*WHAT THE TASK ASKS*. Your output is one number, the count of lines in the listing below that hold the word "transpose".

-----

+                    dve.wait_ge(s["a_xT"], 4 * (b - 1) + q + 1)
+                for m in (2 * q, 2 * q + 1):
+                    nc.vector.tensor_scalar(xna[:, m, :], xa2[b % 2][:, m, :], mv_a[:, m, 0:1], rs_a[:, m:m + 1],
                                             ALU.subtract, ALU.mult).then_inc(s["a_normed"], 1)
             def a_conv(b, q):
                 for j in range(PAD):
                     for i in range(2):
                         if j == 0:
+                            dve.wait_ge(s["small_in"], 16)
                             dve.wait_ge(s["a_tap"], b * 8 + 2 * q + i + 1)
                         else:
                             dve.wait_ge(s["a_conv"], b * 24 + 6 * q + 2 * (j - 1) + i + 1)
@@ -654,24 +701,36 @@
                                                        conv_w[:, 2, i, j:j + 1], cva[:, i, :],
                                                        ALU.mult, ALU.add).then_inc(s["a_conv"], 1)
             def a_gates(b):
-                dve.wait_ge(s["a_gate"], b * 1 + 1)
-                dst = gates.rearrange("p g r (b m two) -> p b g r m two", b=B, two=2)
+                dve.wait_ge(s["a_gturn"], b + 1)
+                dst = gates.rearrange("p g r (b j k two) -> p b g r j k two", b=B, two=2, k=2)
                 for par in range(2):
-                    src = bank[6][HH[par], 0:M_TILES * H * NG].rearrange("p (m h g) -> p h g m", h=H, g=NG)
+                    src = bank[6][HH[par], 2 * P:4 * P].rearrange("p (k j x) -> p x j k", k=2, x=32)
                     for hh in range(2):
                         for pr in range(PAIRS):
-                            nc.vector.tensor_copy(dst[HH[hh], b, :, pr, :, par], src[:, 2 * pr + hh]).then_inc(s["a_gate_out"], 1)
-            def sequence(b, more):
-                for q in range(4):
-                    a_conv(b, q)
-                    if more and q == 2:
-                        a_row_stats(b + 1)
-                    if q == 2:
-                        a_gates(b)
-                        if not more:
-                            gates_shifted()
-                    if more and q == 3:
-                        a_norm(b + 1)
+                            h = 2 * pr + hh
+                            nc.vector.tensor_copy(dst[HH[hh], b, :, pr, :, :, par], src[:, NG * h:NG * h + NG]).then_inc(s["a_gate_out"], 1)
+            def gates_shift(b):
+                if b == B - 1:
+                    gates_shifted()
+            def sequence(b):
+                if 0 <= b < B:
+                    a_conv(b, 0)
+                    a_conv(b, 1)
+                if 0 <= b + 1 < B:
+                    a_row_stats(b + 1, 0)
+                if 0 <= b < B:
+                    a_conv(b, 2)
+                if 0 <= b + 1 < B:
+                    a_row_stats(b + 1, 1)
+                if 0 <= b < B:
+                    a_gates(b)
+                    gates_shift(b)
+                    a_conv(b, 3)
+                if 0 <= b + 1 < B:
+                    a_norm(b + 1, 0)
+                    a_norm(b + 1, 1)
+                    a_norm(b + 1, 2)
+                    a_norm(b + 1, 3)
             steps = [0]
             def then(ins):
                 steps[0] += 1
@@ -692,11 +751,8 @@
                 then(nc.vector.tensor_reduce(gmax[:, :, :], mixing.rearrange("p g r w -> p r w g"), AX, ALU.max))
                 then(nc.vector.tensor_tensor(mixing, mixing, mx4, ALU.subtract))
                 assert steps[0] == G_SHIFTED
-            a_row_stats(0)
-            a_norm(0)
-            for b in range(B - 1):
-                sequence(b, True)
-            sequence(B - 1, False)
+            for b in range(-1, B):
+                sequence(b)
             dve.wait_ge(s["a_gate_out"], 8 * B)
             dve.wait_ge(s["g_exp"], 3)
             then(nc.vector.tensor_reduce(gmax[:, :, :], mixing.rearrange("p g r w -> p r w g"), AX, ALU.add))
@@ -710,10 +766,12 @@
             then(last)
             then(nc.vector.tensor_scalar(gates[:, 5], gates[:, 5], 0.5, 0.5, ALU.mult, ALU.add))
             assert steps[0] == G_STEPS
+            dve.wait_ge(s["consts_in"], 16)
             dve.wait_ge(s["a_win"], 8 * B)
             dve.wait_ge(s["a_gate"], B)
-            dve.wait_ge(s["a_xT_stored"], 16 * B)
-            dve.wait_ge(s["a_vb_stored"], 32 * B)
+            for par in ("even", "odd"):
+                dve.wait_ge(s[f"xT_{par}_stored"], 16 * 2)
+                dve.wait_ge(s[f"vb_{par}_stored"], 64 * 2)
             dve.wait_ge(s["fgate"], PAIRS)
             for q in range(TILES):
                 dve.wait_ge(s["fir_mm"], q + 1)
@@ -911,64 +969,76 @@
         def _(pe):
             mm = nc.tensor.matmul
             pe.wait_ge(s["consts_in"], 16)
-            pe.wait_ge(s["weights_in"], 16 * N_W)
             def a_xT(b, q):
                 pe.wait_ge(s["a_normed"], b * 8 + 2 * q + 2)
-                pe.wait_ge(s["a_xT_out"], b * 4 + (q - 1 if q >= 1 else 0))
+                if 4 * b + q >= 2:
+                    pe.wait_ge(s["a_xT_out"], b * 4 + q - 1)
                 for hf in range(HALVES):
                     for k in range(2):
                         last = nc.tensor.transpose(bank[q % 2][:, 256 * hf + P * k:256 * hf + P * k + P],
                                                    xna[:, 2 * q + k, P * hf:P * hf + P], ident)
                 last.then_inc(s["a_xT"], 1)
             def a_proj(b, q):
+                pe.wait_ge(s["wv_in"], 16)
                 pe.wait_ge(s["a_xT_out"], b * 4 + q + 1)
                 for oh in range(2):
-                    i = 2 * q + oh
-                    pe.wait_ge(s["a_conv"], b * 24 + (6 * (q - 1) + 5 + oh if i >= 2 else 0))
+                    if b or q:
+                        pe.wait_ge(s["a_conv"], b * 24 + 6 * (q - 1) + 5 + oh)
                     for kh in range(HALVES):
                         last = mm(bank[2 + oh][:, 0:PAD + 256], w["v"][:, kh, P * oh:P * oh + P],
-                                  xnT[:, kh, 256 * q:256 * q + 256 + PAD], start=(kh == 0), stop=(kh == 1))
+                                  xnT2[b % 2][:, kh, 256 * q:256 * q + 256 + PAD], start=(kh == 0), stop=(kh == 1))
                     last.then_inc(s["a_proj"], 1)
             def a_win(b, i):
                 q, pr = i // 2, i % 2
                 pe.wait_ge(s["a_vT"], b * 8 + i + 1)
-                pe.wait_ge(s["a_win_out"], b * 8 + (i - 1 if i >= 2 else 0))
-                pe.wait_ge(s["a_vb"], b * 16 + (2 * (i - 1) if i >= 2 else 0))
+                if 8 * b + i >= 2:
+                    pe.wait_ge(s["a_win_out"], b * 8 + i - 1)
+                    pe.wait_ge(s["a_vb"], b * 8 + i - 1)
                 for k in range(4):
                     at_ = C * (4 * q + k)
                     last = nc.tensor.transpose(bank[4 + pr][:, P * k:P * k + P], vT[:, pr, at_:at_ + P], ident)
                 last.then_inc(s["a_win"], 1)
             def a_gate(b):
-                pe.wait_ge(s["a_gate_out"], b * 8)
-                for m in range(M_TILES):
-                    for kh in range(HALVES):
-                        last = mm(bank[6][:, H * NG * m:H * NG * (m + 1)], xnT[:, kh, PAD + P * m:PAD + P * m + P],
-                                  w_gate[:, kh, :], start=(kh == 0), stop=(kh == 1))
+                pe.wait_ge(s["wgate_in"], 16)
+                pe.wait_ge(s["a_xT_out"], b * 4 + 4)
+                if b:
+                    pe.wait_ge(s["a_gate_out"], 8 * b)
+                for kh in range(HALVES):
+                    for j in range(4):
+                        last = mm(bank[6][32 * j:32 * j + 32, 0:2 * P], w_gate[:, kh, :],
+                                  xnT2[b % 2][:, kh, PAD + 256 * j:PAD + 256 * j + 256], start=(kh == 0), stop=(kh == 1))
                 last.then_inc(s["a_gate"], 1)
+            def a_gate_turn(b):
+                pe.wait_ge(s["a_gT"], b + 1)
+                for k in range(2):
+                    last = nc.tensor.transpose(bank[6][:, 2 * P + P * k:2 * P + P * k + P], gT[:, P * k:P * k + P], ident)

-----

*ANSWER SPACE*. 3